External app / Live / LLM evaluation / data systems engineering

SpiderLens

A controlled evaluation framework and explainer comparing Text-to-SQL with Direct Table QA over relational data.

Why it exists

SpiderLens started from a practical evaluation question: when an LLM answers questions over relational tables, is it better to ask for executable SQL or to serialize table rows and ask for the answer directly?

The project keeps that comparison controlled. The main Balanced-30 experiment uses 30 Spider development examples, 10 databases, oracle relevant tables, three fresh repeats per model, and the same answer-row scoring target for both pipelines.

The result is both a Python framework for running the experiment and an interactive explainer for reading it. The public site shows the pipelines, headline metrics, failure examples, evidence tables, and reproducibility settings behind the claims.

Build choices

The Python side owns the data work: manifest loading, SQLite access, prompt versions, table serialization, SQL execution, answer parsing, normalization, evaluation, and report generation. Text-to-SQL writes a SQLite query that gets executed locally; Direct Table QA reads compact serialized table content and returns answer rows directly.

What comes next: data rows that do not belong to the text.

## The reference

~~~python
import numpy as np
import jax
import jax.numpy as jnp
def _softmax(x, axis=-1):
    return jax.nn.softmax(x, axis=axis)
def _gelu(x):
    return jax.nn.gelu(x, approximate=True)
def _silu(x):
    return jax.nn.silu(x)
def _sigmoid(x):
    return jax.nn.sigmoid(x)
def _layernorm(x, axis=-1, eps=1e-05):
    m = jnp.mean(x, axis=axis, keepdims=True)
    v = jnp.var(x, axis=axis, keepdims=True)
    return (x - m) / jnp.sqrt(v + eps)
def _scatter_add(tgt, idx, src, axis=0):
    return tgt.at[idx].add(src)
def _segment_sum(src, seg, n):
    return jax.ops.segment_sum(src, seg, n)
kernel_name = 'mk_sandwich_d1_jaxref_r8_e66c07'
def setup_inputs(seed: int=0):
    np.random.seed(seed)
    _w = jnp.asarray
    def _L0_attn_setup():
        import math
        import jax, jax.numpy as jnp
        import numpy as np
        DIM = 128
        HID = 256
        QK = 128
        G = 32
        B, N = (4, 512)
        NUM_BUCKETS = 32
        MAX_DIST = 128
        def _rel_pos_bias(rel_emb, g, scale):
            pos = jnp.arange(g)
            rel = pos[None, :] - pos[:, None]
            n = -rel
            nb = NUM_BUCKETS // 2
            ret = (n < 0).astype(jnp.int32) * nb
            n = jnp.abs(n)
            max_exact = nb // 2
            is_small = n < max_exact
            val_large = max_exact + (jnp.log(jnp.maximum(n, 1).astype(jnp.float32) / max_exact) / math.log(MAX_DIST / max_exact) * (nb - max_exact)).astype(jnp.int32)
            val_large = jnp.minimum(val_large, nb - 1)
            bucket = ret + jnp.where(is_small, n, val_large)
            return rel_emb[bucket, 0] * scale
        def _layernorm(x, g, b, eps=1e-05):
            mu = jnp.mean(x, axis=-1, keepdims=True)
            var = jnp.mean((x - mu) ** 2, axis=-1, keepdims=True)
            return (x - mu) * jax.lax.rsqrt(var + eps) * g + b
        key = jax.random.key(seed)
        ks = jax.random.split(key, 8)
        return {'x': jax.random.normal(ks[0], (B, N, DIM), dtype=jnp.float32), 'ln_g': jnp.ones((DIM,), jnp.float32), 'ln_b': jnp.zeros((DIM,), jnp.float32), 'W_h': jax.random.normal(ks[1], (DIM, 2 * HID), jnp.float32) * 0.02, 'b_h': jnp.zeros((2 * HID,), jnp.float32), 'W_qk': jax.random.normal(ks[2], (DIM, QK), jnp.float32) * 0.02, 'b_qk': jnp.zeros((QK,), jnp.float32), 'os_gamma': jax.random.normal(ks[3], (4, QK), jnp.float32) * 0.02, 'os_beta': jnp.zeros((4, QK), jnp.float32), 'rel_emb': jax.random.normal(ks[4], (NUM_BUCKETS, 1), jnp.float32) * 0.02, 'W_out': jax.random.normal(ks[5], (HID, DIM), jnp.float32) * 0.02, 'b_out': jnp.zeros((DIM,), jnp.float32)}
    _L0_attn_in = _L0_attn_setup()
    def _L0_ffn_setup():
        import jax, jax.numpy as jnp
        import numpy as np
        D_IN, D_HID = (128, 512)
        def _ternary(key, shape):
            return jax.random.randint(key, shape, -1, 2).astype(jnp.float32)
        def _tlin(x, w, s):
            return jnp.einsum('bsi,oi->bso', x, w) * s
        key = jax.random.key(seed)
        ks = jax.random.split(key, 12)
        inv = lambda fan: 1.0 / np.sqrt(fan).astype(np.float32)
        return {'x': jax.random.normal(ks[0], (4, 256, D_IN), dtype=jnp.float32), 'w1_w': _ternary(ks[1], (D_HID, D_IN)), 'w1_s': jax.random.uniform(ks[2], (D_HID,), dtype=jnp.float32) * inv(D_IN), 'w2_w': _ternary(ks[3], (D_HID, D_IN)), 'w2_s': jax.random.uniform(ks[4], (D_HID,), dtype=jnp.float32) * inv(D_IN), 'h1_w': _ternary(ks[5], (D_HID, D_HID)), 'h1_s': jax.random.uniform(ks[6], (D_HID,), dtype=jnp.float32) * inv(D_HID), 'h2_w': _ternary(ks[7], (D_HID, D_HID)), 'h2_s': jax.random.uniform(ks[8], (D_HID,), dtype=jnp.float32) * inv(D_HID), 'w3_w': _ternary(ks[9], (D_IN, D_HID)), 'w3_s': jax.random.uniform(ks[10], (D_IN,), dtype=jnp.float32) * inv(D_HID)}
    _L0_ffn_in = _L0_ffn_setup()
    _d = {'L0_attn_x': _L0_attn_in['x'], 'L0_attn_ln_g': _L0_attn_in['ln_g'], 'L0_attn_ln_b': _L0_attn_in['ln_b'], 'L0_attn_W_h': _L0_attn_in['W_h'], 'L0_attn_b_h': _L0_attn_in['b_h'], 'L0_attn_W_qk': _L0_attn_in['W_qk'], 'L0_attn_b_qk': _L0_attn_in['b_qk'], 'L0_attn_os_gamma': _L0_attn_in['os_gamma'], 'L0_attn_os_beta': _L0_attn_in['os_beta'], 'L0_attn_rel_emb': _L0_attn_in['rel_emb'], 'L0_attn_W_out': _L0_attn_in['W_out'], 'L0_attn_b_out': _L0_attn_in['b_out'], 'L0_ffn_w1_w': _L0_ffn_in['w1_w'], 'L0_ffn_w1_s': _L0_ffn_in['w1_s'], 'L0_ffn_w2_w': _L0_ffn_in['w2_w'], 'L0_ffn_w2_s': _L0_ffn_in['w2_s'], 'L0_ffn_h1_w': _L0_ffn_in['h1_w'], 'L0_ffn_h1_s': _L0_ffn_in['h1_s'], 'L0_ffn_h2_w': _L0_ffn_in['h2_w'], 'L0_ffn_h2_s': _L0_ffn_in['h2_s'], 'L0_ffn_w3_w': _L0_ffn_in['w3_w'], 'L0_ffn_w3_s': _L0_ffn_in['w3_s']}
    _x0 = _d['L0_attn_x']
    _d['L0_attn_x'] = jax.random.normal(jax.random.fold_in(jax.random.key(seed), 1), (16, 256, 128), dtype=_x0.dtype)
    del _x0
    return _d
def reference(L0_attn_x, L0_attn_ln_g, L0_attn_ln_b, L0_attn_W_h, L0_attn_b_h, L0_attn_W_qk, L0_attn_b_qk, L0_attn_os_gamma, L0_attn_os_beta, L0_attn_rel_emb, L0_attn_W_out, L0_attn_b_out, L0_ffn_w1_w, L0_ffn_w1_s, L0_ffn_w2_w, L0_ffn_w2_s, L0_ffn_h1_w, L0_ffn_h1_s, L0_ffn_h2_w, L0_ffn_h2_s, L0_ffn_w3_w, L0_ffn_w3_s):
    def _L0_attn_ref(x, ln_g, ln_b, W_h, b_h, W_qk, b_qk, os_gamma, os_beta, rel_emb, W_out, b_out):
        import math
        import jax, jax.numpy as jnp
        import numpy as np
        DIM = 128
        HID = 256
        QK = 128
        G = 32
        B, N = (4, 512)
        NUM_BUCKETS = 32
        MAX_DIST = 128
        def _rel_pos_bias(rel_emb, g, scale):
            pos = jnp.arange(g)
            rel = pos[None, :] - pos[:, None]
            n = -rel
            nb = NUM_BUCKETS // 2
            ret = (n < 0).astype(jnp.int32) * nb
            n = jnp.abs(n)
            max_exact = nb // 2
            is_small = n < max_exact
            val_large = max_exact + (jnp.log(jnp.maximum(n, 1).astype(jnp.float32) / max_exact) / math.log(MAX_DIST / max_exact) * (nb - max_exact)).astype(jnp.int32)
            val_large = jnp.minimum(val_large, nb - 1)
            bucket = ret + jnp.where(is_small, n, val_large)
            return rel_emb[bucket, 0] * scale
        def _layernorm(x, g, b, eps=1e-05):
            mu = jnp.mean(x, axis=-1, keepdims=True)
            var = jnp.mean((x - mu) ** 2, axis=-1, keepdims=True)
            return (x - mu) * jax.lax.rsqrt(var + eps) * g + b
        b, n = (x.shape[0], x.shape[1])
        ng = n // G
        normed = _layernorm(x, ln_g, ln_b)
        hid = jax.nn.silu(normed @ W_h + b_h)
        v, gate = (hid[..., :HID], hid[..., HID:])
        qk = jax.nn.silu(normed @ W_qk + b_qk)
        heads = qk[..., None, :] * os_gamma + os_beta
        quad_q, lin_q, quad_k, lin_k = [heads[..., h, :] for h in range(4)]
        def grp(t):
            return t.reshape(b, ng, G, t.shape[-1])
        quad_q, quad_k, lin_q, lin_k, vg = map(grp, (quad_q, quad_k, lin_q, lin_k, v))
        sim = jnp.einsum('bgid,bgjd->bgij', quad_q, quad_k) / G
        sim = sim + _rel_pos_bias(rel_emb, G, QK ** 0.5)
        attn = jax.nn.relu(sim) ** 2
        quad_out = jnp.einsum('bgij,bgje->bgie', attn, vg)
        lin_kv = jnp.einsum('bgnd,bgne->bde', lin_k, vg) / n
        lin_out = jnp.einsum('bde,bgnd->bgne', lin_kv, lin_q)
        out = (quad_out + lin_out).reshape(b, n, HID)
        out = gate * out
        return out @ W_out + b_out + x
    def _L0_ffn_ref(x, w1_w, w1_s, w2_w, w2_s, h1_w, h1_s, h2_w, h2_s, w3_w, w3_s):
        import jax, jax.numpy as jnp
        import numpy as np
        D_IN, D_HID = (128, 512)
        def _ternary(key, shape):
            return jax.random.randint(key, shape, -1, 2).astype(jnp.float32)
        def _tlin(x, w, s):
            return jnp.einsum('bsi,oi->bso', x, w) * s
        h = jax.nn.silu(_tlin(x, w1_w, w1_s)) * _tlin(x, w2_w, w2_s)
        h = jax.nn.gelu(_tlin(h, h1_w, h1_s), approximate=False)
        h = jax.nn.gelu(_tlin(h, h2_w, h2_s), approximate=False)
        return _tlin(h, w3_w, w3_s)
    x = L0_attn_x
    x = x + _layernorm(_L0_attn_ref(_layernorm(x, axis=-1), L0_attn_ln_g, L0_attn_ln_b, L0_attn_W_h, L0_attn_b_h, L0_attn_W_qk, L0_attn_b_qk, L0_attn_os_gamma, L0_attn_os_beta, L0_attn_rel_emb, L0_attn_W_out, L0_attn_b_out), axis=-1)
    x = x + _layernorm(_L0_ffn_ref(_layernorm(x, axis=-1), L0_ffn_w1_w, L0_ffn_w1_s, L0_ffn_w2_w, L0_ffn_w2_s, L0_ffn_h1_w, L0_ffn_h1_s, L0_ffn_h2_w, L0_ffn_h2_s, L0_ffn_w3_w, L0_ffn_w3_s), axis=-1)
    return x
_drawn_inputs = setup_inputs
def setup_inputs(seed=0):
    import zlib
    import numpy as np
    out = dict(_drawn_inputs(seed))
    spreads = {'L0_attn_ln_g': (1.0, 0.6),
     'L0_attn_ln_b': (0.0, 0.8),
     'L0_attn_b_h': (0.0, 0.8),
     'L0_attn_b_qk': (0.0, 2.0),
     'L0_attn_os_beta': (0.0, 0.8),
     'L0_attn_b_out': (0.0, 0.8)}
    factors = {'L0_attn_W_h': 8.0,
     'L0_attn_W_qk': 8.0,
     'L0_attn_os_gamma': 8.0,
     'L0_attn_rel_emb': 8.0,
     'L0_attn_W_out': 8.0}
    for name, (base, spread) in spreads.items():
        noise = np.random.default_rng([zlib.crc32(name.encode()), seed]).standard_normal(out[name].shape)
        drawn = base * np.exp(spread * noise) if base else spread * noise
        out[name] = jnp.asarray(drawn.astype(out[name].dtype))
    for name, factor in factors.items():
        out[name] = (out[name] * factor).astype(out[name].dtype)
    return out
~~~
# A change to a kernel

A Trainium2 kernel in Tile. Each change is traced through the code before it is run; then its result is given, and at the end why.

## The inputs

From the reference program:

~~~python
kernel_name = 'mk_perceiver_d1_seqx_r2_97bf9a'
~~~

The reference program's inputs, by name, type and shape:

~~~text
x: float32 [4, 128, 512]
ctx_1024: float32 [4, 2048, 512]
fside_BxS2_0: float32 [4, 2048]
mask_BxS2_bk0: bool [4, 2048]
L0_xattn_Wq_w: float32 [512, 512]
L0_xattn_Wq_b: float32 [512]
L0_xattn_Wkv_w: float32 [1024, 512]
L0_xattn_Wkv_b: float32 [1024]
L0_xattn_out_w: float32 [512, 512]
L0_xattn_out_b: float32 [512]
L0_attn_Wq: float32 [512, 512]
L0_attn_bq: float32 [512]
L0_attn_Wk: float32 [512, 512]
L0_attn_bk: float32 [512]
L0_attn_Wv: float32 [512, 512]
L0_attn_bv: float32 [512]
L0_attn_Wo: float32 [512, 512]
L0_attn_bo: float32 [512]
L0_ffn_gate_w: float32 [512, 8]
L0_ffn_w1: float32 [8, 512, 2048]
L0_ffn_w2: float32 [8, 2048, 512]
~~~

The experiment treats retrieval as intentionally out of scope. Both pipelines receive the same preselected relevant tables, so the comparison focuses on representation, answer generation, execution failures, and output-data quality rather than table discovery.

The Astro companion site is a static reading layer over stored artifacts. It packages the Balanced-30 results, diagnostic examples, run IDs, evidence index, and Mark 2 stress-test sequel into a form that is easier to inspect than raw reports alone.

What it proves

Representation choices change both accuracy and failure modes.
SQL stays useful because executable queries are cheap, inspectable, and easy to debug when schema linking succeeds.
Direct Table QA can reduce SQL execution failures and recover answer rows well, but pays more context and serialization cost.
Evaluation is clearer when both approaches are judged by the data they return, not by whether the intermediate answer looks plausible.
A research-style experiment can ship with a reproducible artifact trail and a public interface that makes the tradeoffs readable.